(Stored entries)
--------------------------------------------------
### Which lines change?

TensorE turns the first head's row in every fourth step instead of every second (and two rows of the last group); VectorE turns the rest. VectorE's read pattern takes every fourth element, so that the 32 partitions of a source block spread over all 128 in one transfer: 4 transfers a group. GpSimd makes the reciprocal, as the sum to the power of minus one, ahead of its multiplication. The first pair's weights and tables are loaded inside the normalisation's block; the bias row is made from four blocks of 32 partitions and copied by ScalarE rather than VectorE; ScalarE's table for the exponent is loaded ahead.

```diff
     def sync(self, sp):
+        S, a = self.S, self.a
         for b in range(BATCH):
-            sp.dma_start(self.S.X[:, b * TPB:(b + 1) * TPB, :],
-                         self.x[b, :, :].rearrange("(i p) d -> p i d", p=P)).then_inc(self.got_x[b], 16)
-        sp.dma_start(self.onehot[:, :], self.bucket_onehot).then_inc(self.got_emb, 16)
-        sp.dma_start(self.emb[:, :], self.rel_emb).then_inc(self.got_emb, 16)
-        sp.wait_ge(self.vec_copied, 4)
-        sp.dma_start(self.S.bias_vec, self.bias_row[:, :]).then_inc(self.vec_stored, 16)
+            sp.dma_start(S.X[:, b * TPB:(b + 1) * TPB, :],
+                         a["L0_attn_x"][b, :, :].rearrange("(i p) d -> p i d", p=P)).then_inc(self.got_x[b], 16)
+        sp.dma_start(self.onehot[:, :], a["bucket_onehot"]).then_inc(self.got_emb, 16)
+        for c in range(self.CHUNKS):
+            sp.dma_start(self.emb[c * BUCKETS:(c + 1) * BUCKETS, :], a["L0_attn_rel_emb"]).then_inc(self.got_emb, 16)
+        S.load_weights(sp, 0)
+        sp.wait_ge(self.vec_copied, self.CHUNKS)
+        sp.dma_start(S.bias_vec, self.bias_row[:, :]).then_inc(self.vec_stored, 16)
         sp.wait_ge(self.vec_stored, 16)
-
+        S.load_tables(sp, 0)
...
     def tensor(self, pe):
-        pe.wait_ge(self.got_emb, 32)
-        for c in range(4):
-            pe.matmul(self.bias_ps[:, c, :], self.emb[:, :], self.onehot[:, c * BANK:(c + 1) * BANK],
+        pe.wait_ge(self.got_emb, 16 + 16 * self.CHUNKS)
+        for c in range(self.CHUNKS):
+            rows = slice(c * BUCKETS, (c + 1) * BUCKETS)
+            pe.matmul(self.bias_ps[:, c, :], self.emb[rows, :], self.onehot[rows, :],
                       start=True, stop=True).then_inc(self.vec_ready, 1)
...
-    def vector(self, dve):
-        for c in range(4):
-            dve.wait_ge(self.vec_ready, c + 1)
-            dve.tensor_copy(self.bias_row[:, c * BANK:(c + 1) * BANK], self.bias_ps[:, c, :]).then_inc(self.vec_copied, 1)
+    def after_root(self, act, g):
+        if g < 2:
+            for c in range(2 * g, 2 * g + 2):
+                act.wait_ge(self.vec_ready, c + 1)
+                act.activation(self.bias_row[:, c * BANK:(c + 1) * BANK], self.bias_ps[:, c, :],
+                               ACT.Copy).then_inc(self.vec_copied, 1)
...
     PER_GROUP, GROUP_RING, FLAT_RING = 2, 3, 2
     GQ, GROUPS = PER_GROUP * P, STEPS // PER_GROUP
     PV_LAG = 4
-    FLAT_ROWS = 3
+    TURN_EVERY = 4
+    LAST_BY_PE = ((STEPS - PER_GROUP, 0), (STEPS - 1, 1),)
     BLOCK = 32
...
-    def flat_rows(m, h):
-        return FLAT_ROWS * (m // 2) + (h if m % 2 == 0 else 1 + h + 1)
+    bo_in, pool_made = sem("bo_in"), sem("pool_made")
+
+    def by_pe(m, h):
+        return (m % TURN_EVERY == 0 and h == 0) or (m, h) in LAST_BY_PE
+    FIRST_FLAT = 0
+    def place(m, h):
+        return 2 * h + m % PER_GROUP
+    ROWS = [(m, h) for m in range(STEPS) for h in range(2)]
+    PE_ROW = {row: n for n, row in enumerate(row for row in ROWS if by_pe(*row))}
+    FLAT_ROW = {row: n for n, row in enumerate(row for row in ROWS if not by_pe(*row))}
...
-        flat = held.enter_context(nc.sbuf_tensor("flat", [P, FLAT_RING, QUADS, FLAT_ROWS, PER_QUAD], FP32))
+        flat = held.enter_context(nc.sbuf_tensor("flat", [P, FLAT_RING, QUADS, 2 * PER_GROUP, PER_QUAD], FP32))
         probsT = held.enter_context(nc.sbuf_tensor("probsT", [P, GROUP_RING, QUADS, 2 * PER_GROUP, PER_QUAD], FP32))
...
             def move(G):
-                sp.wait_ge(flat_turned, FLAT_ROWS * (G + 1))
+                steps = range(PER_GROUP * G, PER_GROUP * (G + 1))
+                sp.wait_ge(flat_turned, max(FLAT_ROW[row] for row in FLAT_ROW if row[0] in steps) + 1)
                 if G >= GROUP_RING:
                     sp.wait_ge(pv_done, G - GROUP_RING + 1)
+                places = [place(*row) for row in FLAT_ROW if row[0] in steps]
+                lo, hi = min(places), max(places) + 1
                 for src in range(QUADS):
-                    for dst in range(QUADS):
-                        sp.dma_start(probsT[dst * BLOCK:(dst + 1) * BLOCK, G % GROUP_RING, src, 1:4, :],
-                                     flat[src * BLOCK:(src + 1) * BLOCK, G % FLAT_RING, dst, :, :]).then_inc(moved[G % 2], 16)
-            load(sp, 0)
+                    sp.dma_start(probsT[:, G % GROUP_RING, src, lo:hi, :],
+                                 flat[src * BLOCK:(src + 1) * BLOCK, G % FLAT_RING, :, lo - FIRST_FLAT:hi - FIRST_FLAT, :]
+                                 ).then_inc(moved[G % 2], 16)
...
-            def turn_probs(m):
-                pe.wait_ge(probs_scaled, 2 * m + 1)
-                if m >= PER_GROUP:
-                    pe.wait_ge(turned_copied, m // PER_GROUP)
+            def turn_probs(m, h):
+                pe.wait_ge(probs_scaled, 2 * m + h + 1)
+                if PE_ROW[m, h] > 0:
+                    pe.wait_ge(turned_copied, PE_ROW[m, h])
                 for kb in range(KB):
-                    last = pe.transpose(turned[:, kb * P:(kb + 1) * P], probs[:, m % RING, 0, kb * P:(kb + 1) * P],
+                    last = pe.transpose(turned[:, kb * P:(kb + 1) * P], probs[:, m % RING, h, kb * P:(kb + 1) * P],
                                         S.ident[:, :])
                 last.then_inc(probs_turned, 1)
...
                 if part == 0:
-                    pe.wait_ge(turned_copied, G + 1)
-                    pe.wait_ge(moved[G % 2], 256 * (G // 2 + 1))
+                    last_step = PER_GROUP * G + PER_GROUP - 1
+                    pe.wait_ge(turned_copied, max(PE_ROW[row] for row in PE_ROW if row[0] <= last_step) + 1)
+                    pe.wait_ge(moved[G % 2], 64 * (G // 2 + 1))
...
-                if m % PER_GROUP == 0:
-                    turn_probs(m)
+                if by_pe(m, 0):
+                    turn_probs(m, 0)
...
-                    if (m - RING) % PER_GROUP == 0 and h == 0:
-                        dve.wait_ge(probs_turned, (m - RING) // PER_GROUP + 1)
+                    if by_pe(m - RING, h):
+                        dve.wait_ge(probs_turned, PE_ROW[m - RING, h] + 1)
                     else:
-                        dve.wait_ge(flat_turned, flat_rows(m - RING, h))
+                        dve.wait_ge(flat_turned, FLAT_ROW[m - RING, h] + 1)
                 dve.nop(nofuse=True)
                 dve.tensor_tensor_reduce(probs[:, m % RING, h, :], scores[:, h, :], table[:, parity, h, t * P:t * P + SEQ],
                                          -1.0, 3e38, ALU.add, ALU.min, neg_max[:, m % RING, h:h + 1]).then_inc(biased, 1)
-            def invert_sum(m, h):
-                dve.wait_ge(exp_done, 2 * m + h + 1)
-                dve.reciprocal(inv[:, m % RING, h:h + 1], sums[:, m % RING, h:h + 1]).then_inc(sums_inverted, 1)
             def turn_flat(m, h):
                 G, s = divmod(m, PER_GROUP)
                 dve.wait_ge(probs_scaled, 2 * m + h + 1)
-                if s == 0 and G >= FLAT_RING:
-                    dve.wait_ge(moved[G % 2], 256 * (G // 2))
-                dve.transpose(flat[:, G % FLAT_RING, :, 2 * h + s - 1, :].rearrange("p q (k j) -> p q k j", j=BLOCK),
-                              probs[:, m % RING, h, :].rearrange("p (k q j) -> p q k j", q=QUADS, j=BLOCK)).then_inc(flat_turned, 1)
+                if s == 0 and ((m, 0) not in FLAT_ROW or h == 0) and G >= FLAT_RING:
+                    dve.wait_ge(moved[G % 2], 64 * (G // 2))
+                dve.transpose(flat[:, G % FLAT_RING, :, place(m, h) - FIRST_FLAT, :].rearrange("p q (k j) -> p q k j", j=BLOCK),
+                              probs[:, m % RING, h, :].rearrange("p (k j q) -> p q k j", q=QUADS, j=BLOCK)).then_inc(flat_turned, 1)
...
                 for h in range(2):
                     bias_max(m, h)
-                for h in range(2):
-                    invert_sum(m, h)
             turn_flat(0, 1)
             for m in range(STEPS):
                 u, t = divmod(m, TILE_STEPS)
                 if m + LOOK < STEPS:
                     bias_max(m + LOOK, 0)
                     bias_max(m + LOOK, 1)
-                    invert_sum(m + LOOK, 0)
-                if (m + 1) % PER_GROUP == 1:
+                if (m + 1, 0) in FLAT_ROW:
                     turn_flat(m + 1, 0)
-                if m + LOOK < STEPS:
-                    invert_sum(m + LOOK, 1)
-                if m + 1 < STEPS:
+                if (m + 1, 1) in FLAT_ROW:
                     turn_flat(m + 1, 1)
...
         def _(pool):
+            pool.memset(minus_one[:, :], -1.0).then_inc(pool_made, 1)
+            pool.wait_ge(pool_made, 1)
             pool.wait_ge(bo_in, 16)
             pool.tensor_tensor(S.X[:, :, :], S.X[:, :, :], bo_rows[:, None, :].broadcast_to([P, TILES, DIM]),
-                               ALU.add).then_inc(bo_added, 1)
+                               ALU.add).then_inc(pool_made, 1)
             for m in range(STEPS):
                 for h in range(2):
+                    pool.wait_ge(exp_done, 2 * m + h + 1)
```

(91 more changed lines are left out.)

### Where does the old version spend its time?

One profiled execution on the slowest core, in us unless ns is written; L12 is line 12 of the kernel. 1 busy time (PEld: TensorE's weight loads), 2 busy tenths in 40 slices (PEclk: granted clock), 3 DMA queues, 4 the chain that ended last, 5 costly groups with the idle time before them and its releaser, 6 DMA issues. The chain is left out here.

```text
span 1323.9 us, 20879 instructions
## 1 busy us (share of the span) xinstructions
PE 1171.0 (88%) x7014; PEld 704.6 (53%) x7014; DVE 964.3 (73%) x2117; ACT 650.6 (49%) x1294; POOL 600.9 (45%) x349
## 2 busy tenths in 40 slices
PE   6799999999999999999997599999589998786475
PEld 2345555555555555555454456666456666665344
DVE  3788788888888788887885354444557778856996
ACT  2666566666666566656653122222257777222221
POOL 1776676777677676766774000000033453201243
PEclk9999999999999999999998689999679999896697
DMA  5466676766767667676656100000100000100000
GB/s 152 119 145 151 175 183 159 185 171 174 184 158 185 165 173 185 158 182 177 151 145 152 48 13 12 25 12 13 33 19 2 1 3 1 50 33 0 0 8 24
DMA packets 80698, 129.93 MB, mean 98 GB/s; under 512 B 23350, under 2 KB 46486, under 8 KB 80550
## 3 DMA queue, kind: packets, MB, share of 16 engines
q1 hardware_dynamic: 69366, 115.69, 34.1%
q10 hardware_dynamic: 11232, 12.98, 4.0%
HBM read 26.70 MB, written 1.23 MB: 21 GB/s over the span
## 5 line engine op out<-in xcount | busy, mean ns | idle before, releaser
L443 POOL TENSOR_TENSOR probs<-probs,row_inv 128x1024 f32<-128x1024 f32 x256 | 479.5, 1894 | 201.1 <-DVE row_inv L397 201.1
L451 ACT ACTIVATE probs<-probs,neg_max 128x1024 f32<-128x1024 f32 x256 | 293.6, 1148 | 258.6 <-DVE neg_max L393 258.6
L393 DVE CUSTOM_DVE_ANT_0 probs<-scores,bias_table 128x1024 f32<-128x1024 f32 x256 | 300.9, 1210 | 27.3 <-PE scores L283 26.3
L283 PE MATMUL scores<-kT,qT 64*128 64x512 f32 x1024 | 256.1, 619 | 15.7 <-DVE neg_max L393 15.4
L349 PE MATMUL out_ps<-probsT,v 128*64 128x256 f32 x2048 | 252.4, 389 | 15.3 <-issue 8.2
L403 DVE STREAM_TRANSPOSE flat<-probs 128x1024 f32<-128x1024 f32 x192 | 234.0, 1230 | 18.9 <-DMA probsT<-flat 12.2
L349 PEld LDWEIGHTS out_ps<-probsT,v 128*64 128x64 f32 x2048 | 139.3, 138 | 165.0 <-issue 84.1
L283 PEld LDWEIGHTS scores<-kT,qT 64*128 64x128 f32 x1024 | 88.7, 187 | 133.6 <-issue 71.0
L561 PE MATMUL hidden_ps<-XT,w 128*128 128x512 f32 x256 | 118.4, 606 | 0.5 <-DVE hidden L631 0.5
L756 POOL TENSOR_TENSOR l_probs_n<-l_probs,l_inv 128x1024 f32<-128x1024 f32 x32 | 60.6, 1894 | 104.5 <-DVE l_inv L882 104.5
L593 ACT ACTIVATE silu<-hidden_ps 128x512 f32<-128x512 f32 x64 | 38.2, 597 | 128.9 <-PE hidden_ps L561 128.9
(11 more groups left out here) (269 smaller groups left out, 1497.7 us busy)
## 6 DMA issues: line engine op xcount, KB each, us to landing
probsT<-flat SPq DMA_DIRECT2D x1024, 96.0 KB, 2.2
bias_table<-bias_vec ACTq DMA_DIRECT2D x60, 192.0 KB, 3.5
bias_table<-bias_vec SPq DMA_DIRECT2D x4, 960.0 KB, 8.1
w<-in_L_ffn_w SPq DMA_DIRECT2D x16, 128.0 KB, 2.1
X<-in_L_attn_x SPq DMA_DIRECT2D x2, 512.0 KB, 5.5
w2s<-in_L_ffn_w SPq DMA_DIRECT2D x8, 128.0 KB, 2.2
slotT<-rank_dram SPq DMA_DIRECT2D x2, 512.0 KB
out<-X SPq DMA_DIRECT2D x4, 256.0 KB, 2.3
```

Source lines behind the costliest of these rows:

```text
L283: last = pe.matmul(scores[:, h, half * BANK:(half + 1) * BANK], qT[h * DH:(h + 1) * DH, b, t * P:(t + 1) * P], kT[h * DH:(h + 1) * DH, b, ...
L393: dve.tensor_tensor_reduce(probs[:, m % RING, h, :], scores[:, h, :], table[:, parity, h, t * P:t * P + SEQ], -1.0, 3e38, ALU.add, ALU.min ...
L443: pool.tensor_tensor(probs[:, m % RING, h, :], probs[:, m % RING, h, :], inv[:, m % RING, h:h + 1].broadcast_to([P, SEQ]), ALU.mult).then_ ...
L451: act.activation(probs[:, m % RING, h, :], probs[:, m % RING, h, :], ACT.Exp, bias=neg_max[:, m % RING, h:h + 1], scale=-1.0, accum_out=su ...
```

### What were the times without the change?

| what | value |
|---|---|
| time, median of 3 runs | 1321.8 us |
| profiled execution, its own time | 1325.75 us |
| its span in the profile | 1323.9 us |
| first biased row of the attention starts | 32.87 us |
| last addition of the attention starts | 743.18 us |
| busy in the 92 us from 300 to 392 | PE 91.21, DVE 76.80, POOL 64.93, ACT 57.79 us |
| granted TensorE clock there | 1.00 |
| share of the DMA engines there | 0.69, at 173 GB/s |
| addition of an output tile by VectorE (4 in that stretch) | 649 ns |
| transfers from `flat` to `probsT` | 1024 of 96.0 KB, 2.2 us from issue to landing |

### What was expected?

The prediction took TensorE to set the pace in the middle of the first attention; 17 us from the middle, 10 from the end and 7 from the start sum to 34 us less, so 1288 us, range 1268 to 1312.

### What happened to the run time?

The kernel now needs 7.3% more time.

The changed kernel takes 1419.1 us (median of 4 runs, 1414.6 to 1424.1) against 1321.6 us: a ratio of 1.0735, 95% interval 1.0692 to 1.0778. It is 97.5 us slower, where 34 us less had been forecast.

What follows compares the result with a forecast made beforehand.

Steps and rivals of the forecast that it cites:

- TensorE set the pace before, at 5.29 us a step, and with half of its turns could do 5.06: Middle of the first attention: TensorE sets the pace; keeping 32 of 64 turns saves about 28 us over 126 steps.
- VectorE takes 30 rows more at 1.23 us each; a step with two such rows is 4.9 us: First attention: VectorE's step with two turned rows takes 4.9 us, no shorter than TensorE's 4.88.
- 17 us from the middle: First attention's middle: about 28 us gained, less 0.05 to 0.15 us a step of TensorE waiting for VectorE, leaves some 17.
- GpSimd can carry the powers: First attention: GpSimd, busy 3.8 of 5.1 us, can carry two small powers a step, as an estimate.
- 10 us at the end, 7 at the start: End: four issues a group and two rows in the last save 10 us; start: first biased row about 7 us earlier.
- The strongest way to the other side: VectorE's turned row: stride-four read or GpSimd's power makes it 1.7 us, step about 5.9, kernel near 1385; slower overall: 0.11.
--------------------------------------------------
Exercise goal:
Look through the entries above and copy each line that has "forecast" in it.

Final answer:
The changed kernel takes 1419.1 us (median of 4 runs, 1414.6 to 1424.1) against 1321.6 us: a ratio of 1.0735, 95% interval 1.0692 to 1.0778. It is 97.5 us slower, where 34 us less had been forecast.
What follows compares the result with a forecast made beforehand.
Steps and rivals of the forecast that it cites:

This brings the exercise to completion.